Pick each line that has "bitcast" out of the records.

Dataset entries
▬▬▬▬▬▬▬▬▬▬
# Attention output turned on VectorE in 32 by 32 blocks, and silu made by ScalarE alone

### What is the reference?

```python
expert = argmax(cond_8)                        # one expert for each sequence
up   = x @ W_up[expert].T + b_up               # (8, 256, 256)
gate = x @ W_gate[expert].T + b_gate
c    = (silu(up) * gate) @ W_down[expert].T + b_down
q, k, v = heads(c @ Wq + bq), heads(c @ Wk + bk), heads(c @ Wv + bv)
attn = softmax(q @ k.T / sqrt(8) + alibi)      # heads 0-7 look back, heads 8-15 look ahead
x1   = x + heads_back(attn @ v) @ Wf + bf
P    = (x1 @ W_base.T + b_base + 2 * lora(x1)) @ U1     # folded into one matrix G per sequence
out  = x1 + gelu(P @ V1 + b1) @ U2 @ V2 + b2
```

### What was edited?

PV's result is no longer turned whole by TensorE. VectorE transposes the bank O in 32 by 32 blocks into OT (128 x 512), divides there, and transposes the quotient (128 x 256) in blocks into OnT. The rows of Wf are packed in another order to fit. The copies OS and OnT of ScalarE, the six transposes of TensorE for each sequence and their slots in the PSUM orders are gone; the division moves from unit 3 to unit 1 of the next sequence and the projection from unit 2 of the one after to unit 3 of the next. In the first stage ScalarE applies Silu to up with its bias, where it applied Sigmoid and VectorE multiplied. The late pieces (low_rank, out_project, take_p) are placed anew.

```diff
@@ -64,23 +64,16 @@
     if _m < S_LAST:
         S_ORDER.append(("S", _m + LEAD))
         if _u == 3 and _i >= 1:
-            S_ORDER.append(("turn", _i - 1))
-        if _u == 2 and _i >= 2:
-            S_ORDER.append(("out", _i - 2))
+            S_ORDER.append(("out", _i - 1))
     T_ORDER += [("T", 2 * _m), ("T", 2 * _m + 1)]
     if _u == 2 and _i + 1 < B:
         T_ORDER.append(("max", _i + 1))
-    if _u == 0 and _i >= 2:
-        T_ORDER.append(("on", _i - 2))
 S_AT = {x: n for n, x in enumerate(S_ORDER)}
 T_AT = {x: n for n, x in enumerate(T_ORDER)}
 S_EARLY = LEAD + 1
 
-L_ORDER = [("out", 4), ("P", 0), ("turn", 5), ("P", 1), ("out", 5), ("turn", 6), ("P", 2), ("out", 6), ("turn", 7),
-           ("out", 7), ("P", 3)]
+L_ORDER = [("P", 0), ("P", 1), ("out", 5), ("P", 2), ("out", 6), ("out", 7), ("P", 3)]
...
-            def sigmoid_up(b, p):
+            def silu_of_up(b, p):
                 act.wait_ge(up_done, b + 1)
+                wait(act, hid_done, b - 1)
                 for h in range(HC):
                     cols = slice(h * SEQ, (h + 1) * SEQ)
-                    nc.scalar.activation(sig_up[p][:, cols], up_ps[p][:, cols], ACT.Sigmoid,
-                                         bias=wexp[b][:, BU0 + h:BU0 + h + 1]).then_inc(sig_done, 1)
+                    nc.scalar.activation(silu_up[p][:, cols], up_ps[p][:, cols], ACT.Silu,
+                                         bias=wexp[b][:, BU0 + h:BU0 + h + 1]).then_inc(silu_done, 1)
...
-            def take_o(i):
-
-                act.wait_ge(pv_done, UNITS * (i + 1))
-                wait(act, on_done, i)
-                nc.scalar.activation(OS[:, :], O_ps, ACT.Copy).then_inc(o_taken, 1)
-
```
▬▬▬▬▬▬▬▬▬▬
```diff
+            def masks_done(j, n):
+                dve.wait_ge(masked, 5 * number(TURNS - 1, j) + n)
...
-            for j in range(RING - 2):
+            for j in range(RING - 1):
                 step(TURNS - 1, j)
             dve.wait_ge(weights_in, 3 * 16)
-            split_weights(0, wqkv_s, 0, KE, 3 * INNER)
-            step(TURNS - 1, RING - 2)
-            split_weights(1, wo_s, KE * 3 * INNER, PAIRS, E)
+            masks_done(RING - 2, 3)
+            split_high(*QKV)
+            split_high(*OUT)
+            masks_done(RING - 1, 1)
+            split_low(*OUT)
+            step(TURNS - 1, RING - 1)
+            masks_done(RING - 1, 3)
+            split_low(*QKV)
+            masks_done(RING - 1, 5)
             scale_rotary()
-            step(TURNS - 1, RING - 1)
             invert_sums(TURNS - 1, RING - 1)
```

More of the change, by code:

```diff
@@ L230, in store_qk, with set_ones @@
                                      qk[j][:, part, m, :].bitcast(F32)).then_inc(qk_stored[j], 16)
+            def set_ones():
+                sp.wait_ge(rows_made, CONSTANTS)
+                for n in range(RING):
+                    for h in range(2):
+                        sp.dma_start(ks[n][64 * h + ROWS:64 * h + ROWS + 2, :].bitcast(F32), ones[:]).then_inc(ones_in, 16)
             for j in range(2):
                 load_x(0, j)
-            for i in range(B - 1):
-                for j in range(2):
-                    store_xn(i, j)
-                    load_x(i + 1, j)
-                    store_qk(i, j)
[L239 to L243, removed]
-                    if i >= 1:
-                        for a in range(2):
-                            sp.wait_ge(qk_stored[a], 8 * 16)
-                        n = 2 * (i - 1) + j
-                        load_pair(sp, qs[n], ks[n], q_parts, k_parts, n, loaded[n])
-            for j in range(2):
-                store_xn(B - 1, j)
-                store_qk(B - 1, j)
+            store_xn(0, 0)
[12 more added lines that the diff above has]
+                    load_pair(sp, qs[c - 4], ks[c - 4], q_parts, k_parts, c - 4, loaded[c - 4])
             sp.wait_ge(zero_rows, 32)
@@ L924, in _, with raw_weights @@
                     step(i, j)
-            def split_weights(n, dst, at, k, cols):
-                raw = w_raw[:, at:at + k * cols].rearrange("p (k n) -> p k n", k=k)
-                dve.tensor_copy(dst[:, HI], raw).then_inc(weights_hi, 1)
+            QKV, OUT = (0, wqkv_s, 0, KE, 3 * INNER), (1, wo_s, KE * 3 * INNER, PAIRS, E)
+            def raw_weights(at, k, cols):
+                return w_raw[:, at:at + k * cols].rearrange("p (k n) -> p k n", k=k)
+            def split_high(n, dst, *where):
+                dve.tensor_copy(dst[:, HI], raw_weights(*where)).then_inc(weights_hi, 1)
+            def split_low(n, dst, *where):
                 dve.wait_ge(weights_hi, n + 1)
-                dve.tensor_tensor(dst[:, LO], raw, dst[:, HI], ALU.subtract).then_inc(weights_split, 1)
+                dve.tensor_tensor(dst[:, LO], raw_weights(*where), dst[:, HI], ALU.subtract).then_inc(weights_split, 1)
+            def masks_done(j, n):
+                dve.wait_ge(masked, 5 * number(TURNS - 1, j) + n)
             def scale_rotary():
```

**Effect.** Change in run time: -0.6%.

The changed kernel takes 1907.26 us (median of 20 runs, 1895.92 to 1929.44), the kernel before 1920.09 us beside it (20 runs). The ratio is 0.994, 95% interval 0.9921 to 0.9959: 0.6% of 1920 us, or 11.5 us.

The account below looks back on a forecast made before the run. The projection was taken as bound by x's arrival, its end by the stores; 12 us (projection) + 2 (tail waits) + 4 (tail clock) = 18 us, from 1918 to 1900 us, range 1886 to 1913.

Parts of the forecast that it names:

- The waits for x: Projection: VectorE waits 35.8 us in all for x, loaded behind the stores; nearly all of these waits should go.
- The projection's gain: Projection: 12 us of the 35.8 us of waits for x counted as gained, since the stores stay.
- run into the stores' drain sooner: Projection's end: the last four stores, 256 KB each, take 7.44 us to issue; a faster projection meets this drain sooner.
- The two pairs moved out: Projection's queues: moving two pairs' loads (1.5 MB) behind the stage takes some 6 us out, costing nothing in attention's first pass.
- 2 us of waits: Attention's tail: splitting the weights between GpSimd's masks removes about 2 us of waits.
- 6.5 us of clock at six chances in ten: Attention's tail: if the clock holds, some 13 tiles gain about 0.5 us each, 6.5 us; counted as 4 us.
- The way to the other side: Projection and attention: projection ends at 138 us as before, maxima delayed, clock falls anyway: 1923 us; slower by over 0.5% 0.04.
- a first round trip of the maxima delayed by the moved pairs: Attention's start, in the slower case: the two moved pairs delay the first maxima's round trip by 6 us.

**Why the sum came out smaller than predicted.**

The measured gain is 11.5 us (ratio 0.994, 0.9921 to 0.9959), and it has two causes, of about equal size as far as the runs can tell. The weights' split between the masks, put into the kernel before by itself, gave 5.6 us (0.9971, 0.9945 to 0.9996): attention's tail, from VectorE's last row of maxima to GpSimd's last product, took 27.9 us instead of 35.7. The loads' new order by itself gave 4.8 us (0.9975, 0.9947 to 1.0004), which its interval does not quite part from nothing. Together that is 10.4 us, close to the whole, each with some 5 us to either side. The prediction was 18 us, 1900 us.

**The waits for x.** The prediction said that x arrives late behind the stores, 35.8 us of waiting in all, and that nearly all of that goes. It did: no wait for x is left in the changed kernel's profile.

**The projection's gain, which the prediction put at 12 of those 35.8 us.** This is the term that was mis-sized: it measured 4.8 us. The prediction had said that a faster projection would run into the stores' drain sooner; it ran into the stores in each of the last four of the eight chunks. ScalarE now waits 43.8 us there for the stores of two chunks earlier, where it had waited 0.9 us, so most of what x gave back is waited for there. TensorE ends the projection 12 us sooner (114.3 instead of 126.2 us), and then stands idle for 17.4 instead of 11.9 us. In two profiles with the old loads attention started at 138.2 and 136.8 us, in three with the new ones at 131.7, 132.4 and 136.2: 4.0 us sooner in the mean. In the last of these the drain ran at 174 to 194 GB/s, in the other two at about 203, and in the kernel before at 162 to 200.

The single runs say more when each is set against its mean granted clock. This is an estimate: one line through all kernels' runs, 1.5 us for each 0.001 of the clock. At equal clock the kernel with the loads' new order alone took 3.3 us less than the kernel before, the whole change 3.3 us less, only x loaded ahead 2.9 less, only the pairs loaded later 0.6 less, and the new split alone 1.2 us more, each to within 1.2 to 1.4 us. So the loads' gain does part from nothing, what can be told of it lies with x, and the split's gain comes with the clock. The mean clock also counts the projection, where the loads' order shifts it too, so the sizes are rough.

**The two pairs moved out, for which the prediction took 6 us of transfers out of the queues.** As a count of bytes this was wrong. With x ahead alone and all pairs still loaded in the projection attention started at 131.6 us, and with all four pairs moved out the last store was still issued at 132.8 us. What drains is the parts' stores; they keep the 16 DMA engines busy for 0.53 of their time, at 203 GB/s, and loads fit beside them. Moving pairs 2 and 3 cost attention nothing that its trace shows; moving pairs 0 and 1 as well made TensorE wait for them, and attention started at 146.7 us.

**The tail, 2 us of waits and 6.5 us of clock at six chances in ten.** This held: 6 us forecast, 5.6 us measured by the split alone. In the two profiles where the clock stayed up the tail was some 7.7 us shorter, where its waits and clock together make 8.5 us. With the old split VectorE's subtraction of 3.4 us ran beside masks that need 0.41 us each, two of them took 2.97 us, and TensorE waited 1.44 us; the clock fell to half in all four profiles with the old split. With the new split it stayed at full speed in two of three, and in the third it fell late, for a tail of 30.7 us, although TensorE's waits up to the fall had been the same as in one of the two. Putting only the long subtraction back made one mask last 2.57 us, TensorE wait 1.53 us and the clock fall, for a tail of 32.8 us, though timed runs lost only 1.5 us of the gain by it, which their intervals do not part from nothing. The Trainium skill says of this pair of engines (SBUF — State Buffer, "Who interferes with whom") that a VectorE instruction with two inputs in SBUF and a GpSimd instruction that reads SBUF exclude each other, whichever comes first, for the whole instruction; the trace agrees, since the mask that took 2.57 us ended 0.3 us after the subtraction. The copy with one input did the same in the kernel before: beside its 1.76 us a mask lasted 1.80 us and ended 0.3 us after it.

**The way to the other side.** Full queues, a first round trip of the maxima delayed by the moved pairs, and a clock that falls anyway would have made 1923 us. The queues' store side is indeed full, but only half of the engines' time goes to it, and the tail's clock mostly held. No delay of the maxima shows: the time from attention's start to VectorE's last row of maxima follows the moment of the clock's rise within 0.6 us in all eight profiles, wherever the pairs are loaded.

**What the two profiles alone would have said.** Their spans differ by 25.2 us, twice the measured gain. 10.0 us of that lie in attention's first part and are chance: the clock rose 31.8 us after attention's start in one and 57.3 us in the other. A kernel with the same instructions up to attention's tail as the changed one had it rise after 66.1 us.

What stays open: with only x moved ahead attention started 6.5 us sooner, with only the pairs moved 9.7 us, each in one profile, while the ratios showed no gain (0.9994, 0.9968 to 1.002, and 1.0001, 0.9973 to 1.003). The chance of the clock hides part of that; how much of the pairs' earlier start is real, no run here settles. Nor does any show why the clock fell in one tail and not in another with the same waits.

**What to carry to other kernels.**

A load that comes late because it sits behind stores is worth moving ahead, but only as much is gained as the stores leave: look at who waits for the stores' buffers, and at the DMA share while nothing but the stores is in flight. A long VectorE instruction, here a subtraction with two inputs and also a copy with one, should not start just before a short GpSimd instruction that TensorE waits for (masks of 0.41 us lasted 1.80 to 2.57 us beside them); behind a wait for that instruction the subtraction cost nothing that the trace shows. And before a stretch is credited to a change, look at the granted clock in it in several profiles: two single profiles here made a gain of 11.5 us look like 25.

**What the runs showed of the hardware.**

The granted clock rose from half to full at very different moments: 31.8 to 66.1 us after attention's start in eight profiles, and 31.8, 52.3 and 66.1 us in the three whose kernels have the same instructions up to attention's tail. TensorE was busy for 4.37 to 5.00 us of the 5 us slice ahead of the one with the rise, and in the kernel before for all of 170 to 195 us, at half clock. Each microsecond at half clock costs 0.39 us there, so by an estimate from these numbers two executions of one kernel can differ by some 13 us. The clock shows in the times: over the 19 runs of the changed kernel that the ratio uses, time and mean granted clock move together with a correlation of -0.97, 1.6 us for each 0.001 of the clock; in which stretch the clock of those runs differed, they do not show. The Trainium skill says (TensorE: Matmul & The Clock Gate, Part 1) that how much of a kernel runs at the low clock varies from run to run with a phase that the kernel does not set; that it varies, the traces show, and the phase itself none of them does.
▬▬▬▬▬▬▬▬▬▬
Finished task:
                                      qk[j][:, part, m, :].bitcast(F32)).then_inc(qk_stored[j], 16)
+                        sp.dma_start(ks[n][64 * h + ROWS:64 * h + ROWS + 2, :].bitcast(F32), ones[:]).then_inc(ones_in, 16)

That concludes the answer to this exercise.